Призвание: маленькое приключение Майки - [10]
Существо отпрянуло. Живот-громадина тяжко заколыхался.
— Диета из лопухов была? — произнесло оно. — Была. Кросс был? Был. С дерева в овраг сигала? Сигала. И что?
— Что? — переспросила Майка.
— Страшно сказать… От лопухов — голодная вспухлость, от беготни — мозоли, а в овраге такая грязюка — хоть плачь. Едва не разбилась! — судя по всему, существо было впечатлительной барышней. — Наповал буквально. По клочкам — бум-с!!!
Не недозаяц, а недозайчиха.
— Жалость какая, — сказала Майка.
— Да.
— Да.
— Меня Симой кличут… — округляя свои влажные глаза, сказала недозайчиха.
«Сочиняет», — немедленно подумала Майка. Той весной все пели про Симу, из-за которой бывает невыносимая жизнь, но нелепая недозайчиха вряд ли годилась в песенные героини.
— Хорошо, я буду вам «тетя Сима», — на свой лад истолковала молчание девочки лесная обитательница. — У нас все-таки есть небольшая разница в возрасте. Вы маленькая еще.
«Да, разница очень большая», — подумала Майка и, наконец, вспомнила, где видела похожих существ.
Конечно! По телевизору. Сима была похожа на кенгуру.
«Я буду называть ее кенгуровая тетя», — решила про себя девочка.
Майка не могла считать недозайчиху прекрасной Симой, но если той уж так хочется быть тетей — пускай будет. Заблуждения нужно уважать. По крайней мере, до той поры, пока они выносимы.
Путевый человек
Если бы девочка увидела Симу чуть пораньше, ну, например, еще в апреле, то она б непременно рассмеялась.
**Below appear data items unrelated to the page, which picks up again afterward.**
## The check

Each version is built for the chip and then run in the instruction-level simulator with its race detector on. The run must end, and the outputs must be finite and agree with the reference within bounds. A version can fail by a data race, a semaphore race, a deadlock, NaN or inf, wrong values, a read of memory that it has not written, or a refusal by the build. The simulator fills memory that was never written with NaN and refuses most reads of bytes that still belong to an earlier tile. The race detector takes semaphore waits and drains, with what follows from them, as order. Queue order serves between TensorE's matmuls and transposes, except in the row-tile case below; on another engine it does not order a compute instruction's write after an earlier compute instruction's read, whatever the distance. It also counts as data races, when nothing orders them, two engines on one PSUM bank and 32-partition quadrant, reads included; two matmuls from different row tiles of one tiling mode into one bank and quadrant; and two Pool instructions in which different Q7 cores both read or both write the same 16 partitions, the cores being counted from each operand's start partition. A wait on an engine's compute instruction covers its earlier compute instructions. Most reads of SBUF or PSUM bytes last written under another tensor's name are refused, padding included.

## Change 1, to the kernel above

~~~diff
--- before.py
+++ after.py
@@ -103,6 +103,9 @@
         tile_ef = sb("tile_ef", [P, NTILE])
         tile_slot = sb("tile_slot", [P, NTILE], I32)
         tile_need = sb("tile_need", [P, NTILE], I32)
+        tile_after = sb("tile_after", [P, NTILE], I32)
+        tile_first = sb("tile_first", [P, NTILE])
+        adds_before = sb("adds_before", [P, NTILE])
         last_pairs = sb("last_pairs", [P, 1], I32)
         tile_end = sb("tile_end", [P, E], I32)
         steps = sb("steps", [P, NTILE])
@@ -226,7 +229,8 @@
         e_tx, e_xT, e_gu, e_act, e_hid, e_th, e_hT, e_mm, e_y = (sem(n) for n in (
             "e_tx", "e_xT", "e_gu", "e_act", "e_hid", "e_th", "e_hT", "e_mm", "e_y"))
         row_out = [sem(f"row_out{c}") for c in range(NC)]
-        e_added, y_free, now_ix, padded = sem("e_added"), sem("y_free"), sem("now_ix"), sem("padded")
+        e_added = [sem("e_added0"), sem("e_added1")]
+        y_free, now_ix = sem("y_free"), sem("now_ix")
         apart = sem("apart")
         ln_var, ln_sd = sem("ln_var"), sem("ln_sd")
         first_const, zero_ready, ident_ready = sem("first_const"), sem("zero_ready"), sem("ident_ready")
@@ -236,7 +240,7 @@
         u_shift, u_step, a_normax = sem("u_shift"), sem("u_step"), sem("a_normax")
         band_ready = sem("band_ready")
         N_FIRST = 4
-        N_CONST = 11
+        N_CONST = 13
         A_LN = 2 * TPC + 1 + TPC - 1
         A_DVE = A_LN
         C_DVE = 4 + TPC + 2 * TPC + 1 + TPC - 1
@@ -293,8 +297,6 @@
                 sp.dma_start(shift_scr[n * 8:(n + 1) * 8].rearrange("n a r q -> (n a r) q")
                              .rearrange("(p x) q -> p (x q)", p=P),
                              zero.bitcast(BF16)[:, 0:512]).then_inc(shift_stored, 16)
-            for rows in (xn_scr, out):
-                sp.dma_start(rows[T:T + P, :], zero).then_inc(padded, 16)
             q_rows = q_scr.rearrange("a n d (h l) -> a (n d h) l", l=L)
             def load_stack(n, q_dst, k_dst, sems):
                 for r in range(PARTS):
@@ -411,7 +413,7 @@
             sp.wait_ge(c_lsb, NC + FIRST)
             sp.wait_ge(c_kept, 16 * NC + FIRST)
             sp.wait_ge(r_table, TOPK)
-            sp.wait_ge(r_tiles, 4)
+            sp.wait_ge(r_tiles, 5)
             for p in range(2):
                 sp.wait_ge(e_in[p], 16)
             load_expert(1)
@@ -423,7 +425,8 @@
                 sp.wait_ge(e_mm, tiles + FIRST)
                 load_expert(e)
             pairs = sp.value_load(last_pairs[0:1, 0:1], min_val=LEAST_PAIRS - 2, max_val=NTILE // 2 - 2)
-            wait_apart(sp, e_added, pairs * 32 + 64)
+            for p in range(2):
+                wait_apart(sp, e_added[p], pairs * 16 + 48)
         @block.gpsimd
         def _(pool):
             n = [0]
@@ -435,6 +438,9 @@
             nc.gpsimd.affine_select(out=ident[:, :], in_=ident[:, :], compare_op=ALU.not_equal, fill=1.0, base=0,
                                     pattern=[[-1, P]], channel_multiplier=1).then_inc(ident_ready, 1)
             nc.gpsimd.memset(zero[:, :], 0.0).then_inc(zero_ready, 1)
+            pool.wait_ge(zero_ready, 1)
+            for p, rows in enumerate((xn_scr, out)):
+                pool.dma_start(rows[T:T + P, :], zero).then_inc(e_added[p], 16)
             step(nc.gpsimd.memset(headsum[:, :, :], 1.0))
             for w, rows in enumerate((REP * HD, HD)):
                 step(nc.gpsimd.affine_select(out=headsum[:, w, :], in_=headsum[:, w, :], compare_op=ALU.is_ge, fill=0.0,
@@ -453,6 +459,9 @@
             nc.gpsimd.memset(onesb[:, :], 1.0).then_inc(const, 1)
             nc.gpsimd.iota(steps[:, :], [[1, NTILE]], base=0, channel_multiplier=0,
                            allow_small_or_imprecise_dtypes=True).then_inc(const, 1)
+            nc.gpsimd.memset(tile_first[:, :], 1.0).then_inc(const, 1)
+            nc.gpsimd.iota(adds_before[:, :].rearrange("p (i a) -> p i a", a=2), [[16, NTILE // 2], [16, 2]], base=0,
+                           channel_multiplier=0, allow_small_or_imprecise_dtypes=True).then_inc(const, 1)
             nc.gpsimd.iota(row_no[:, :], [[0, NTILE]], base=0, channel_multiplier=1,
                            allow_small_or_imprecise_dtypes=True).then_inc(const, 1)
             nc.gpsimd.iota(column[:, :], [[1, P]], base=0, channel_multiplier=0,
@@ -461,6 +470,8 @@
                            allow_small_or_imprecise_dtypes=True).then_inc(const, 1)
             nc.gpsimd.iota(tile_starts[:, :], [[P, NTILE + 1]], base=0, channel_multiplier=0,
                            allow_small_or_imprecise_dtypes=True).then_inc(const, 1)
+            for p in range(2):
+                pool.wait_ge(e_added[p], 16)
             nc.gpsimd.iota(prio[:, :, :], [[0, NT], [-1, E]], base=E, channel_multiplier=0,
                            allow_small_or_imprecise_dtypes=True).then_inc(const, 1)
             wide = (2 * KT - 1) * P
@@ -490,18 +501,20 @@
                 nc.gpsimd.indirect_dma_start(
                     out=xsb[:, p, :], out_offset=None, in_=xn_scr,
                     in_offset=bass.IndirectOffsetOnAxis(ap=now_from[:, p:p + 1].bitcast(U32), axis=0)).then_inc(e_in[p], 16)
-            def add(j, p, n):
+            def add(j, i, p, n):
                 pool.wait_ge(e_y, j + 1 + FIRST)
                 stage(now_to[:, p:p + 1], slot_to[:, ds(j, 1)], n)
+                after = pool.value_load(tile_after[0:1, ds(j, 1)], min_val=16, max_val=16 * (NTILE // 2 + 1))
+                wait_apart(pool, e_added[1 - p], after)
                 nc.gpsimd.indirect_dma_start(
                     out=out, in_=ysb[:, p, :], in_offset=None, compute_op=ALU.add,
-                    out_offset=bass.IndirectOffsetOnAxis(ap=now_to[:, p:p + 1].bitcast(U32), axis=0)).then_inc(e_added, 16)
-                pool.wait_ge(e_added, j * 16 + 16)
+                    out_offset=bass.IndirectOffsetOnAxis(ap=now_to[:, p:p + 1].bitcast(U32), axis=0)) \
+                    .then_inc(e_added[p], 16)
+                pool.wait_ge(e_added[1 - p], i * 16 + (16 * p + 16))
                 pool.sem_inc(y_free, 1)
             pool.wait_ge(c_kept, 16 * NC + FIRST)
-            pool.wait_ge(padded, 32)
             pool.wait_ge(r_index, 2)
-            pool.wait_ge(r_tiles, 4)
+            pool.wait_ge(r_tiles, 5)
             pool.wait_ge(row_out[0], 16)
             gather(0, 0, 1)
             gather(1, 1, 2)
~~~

А вот в мае уже не могла.
А все из-за портрета.
В бабкиной квартире Майка давно приметила занятный портрет. Он стоял за стеклом, в серванте, между хрустальными фужерами. На той, не очень большой картинке в раме из облезлого золота, лысый человек с бородкой и в костюме возвышался над толпой и тыкал одной рукой куда-то налево от Майки (а от себя, выходит, направо), а другой держался за жилет. Называлось произведение «Всё путём, товарищи». Товарищ в костюме был такой сладкий и гладкий, что не смеяться было невозможно, а бабка глядела на него, будто бородач этот — её Вечная Любовь.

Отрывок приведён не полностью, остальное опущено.